Posted July. 07, 2007 03:04,   


With the influences of China’s feudal states growing, Cao Cao, a Chinese reformist of his day, tried to consolidate the Chinese central government’s rule over the parts of China to secure the safety of the imperial family of the Western Han Dynasty. Then-prosecutor general Cao came up with a plan called “Sakbeon” that urged Emperor Jing to downsize the jurisdictions controlled by his feudal lords.

Wonang, who served as prime minister of Wu, one of the feudal states, came forward and opposed the plan, saying, “Wu and Chu have no strength to rise in insurrection.” But Cao pushed for “Sakbeon” anyway, which prompted rebellions that historians call the “Rebellion of the Seven States.” Beleaguered Emperor Jing put Cao Cao to death at the urgent request of Wonang, who said, “You can suppress the rebellions by killing Cao and return the forfeited land to feudal lords.”

This story doesn’t say outright who was a villainous retainer and who was a loyal vassal. There was no denying that Cao had integrity, and was righteous. What about Wonang? He was also a man of high virtue and integrity. So why did Cao alone die a violent death? For all his knowledge and abilities, he was very opinionated and was not considerate of others. The father of Cao asked his son to withdraw “Sakbeon” to avoid the downfall of his family. When Cao rebuffed his request, he poisoned himself. Cao thought only about “what to do,” but didn’t know “how to do it.”

Yi Zhongtian, a professor at Xiamen University, is taking the lead in popularizing history through the program, “Lectures on the Records of the Chu and Han Dynasties” on CCTV (China Central Television). He explores in detail the actions of heroes and crafty men in difficult times by delving into decisive moments that led to upheavals in China’s history.

His analysis is clear as well as acrid.
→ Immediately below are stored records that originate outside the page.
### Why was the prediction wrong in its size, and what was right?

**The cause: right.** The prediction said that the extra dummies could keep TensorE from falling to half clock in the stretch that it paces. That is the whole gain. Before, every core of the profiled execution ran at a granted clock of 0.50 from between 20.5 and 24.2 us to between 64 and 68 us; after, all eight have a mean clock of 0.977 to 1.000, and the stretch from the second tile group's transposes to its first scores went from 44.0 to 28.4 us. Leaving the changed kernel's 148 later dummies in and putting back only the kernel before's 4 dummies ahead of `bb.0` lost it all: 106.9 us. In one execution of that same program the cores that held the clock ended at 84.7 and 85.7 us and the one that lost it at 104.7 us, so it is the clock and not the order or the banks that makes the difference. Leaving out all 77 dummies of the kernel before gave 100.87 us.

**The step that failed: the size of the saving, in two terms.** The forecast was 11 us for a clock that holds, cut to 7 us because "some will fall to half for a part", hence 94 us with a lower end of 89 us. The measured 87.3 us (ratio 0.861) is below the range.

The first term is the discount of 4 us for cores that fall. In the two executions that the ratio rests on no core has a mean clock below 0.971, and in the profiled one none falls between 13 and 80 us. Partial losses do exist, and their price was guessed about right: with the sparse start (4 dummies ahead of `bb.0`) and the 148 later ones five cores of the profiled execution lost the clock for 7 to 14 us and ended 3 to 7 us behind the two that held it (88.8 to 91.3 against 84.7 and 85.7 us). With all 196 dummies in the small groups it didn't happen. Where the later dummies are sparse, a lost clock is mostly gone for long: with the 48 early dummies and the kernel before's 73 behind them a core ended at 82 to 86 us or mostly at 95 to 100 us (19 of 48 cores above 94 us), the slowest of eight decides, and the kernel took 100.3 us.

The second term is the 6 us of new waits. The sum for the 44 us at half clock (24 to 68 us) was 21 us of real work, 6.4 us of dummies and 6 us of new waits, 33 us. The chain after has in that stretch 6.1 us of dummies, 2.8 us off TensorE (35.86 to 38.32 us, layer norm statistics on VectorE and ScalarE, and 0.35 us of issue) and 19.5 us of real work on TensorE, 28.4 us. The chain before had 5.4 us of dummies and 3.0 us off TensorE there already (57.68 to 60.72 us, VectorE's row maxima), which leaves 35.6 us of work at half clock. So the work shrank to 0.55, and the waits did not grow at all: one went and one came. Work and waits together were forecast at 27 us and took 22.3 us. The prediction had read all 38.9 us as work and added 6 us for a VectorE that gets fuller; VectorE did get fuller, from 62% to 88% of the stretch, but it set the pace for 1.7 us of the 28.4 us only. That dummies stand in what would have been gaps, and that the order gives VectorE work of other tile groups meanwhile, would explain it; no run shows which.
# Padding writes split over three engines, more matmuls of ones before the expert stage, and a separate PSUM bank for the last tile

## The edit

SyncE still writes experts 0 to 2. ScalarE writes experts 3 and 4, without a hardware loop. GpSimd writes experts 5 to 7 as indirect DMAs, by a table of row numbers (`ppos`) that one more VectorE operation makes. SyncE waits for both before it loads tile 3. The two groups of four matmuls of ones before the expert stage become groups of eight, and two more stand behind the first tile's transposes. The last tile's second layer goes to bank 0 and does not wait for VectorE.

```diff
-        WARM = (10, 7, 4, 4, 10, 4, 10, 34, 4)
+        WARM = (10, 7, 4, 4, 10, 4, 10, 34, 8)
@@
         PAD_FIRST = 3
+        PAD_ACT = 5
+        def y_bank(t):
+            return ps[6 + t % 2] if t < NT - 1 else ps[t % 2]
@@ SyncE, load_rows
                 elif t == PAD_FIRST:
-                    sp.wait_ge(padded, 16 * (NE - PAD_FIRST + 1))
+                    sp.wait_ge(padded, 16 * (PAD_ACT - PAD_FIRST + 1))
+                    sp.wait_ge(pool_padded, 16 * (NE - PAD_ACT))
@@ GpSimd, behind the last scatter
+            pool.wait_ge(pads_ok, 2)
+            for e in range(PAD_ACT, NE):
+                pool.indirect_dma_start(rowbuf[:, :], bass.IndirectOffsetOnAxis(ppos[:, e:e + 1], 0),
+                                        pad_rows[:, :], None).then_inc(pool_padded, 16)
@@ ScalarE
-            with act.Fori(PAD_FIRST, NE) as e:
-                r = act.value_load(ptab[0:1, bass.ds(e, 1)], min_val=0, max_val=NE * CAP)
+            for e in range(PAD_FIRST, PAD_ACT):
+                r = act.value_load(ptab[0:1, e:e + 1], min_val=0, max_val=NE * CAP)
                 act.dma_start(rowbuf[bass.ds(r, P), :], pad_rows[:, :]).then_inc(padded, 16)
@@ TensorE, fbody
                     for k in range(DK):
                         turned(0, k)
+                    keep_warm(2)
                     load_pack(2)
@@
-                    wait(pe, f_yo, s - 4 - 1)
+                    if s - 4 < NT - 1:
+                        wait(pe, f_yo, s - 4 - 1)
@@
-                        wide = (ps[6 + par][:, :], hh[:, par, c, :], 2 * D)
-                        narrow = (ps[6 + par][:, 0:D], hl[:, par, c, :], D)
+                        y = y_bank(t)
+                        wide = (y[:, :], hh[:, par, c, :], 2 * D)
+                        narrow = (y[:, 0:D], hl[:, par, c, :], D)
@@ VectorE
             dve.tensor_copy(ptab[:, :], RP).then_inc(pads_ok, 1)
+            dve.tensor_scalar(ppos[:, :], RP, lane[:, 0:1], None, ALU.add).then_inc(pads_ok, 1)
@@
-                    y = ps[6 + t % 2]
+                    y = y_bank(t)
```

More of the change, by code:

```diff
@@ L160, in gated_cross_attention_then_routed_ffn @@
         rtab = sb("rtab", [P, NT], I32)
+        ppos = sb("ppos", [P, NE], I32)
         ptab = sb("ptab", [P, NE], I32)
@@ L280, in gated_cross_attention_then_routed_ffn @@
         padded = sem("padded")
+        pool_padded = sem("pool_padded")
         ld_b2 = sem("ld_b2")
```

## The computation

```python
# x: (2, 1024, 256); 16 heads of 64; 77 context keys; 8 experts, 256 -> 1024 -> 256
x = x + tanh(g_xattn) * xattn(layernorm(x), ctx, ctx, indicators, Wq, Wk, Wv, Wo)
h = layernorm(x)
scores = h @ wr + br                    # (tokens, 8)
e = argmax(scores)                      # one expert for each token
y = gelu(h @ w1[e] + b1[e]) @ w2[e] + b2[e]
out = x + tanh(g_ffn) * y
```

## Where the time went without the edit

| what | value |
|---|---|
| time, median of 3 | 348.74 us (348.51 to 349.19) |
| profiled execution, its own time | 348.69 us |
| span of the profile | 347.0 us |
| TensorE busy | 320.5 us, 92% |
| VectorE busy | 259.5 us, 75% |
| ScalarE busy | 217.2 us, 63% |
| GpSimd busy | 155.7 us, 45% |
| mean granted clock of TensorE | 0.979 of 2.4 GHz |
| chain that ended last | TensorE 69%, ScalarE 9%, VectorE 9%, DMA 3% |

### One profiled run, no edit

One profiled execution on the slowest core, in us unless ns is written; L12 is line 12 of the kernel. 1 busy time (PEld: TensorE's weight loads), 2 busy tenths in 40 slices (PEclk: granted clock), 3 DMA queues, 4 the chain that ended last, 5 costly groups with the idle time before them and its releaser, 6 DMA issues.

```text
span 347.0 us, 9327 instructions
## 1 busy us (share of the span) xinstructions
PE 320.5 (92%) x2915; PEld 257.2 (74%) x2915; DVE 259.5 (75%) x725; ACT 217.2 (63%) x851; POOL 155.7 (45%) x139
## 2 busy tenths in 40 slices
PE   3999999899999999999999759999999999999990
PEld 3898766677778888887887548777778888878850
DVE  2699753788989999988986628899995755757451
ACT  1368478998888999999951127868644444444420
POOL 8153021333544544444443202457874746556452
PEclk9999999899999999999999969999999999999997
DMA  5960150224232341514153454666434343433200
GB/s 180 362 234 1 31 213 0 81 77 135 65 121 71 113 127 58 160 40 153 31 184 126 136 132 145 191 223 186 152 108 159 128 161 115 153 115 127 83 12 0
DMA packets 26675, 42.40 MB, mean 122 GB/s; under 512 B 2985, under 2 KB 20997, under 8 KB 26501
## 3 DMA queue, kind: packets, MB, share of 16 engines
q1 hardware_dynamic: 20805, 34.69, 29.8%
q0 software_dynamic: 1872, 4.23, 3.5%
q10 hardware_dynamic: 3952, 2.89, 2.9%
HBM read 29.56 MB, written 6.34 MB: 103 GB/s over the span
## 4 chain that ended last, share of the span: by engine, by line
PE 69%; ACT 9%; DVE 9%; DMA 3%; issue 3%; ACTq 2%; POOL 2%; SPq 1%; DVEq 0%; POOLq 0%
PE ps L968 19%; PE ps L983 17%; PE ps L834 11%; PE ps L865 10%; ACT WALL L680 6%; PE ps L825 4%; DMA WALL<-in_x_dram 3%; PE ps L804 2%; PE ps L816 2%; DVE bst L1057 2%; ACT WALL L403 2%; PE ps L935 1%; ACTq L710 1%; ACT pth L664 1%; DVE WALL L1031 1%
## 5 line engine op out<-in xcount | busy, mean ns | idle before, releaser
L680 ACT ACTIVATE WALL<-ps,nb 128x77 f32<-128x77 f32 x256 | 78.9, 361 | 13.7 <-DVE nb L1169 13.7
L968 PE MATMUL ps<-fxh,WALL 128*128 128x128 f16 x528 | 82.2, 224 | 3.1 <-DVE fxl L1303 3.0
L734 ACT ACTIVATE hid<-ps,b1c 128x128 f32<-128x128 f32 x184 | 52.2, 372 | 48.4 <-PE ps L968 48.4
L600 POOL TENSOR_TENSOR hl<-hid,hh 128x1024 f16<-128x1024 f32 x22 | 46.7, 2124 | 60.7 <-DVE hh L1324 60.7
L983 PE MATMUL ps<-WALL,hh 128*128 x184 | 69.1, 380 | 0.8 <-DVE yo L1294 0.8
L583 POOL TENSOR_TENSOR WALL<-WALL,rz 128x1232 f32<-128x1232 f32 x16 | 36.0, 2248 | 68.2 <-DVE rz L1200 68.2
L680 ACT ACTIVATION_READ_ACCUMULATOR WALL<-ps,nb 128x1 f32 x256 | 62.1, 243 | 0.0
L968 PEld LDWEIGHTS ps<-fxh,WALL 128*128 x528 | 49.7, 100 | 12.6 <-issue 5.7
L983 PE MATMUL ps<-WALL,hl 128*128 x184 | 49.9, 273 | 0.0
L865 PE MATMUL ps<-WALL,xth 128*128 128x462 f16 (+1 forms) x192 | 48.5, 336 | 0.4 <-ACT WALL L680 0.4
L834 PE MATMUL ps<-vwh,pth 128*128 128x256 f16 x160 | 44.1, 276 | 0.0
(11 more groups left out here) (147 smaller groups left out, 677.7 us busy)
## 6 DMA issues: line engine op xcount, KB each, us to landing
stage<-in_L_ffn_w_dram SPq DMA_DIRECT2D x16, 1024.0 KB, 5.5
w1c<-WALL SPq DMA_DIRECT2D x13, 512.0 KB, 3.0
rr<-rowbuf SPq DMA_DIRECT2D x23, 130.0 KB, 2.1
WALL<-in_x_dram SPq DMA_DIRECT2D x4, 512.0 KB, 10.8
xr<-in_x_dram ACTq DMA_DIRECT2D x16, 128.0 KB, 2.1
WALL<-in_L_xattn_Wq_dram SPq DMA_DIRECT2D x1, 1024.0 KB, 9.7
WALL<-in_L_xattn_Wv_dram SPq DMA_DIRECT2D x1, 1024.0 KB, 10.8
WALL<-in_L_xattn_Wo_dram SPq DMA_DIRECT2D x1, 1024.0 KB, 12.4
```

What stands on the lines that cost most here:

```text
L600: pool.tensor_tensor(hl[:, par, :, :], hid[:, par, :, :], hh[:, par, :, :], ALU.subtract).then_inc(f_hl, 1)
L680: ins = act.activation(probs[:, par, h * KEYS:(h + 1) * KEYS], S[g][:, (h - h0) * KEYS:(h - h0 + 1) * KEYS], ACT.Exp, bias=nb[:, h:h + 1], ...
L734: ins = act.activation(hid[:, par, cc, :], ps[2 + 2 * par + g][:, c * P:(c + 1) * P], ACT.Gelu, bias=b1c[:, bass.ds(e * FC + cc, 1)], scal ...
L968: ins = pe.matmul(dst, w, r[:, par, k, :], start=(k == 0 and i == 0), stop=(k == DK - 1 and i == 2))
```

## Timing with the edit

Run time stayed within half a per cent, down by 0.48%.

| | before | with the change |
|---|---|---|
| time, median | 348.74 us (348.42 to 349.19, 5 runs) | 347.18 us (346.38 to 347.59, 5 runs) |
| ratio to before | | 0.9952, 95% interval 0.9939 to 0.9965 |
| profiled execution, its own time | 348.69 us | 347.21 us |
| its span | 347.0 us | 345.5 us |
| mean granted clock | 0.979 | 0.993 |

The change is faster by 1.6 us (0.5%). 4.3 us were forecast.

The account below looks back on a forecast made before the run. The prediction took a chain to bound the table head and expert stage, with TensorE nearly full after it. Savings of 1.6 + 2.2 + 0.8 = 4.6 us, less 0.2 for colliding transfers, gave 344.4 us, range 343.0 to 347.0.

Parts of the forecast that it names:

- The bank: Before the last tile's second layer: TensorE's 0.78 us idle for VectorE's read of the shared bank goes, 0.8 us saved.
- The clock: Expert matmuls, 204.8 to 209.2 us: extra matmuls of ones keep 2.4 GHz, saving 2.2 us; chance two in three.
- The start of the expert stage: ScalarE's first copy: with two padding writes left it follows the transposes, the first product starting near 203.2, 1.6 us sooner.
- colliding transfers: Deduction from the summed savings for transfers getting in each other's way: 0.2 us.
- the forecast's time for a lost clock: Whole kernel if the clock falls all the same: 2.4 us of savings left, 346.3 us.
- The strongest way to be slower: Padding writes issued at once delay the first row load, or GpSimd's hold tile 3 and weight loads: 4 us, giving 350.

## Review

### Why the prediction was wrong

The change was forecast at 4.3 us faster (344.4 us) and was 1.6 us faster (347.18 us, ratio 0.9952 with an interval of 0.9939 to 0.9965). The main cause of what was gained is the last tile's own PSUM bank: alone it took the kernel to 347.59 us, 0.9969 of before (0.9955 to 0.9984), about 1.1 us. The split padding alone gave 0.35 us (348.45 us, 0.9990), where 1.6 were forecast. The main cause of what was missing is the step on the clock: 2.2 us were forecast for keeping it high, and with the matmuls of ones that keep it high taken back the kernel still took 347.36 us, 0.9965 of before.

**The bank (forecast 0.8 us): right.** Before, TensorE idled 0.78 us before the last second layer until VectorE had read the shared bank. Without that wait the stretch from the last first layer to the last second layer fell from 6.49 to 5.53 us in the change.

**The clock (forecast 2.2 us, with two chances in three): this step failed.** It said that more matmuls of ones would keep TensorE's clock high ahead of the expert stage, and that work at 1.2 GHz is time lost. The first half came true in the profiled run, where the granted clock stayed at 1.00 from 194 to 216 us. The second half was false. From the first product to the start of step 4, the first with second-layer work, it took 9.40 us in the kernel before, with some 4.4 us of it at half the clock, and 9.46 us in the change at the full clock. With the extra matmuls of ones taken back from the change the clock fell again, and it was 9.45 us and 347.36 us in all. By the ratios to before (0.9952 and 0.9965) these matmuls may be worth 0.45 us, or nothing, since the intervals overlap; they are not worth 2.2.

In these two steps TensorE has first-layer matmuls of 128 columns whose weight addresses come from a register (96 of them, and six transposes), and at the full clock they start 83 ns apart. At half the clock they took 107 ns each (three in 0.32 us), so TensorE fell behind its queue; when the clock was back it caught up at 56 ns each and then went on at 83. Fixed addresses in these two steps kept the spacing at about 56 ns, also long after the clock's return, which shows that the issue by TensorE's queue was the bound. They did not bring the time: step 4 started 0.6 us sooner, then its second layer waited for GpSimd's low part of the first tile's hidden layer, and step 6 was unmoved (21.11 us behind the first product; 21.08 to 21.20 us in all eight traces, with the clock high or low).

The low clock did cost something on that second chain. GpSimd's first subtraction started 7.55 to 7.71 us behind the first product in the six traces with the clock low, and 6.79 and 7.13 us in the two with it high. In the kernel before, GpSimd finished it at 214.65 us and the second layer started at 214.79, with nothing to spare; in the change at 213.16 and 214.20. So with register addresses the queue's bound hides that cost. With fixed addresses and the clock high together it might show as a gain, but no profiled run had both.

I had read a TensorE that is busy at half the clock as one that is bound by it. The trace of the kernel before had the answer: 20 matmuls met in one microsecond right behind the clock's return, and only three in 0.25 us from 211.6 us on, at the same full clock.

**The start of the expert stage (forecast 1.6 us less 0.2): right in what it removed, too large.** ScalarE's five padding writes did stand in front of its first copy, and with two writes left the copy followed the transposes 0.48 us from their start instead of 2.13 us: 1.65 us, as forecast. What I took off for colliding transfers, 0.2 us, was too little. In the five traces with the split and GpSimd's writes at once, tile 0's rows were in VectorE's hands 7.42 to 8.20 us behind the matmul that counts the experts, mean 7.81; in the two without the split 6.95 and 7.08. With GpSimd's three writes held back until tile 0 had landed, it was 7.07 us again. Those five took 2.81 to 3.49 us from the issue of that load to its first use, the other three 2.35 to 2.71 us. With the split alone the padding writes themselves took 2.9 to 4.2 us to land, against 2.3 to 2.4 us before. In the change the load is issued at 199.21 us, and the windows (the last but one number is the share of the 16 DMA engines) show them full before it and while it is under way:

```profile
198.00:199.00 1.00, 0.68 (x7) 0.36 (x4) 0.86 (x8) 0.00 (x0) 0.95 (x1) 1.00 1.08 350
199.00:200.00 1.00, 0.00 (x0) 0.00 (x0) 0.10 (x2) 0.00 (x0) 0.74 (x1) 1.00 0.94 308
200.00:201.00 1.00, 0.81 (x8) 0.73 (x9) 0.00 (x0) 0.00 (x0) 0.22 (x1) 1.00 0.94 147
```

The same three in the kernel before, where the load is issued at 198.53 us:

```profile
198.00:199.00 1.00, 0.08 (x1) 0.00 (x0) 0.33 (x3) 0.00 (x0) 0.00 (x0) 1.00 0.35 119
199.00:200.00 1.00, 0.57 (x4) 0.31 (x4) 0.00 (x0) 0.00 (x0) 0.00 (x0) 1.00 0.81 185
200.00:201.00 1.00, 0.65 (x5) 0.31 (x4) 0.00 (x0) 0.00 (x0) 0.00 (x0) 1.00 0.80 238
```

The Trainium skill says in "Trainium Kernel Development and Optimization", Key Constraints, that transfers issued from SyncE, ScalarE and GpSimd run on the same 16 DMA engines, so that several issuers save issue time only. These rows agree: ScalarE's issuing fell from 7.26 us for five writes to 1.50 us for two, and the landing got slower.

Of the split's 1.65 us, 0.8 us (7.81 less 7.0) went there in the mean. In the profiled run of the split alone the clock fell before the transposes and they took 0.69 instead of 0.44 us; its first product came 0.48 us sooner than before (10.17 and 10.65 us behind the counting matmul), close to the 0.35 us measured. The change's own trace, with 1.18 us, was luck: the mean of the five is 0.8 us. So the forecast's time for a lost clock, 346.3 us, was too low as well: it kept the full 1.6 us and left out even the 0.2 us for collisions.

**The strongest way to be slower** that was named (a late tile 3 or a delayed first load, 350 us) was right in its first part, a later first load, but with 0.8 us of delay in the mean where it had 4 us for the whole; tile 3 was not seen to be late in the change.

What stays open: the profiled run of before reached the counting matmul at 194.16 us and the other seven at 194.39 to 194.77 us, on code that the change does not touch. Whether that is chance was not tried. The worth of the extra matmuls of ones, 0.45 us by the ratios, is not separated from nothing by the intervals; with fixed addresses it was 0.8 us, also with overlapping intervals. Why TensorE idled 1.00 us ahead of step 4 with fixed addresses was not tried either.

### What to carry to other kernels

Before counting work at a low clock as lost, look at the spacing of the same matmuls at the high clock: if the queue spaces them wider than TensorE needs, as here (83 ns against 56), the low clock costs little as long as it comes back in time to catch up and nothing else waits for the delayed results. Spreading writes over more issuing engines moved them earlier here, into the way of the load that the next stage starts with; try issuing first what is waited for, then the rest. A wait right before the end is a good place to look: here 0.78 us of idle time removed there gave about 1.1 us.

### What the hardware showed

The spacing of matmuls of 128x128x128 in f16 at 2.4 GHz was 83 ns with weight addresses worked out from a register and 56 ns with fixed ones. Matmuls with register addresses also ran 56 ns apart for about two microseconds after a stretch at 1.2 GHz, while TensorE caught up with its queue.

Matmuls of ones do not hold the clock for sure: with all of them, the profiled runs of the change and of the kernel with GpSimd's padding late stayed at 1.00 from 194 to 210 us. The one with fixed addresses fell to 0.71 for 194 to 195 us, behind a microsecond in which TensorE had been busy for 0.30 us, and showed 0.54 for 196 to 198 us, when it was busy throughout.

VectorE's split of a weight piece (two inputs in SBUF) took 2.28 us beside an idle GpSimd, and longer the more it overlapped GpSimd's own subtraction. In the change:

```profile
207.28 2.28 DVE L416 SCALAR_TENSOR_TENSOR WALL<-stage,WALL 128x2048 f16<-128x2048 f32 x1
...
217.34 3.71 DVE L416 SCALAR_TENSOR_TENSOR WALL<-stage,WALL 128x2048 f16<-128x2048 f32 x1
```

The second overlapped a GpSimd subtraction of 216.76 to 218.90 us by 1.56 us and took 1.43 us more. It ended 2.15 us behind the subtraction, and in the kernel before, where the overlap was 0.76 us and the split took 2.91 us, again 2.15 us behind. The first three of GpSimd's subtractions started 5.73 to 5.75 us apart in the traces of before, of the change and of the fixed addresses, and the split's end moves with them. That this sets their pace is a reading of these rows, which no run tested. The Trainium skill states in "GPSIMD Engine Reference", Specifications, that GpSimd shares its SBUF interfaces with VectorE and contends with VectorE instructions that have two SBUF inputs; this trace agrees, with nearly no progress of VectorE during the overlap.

Though we are accustomed to versions of Chinese history that divide heroes from villainous retainers, he is dead set against the dichotomy. He elucidates that history is not a struggle between good and evil but one between force and force, and between policy and policy. And he reveals the truth hiding behind those struggles.

The same goes with the failure of Wang An-shi, who advocated “Heenyeongbeonbeop,” a military build-up in the Song Dynasty. Though he proposed several reform measures that were badly needed at the time, he failed to implement them. The failure was attributed not only to opposition from fellow vassals, but also the corruption rampant in the dynasty. Corrupt officials exploited his reform measures for the sake of their personal interests. The enthusiastic and smart reformist was not fully aware of what was going on in reality. Though he was a man of morality, unfortunately, the success of reform has no bearing on morality.

Officials of the Qing Dynasty who participated in the Opium War reported false information to the emperor. Even though they suffered a crushing defeat, they said to the emperor that they had gained a victory. They did so because a report of a defeat by Britain, whom they called island savages, meant death. They were addicted to the opium of false reporting in order to spare their lives.

It’s not easy to encounter a book that reads so well that one reads all it at one sitting. It’s all the more so when it comes to a translated book on humanities. But this book, “Lectures on Records of the Chu and Han Dynasties,” is so attractive that readers will be instantly engrossed in spite of themselves.

The book is a must for aspiring politicians, CEOs, and ambitious people who want to be leaders. When they finish reading it, they will find themselves thinking that the nation is also suffering from a lack of “how” and an excess of “what.”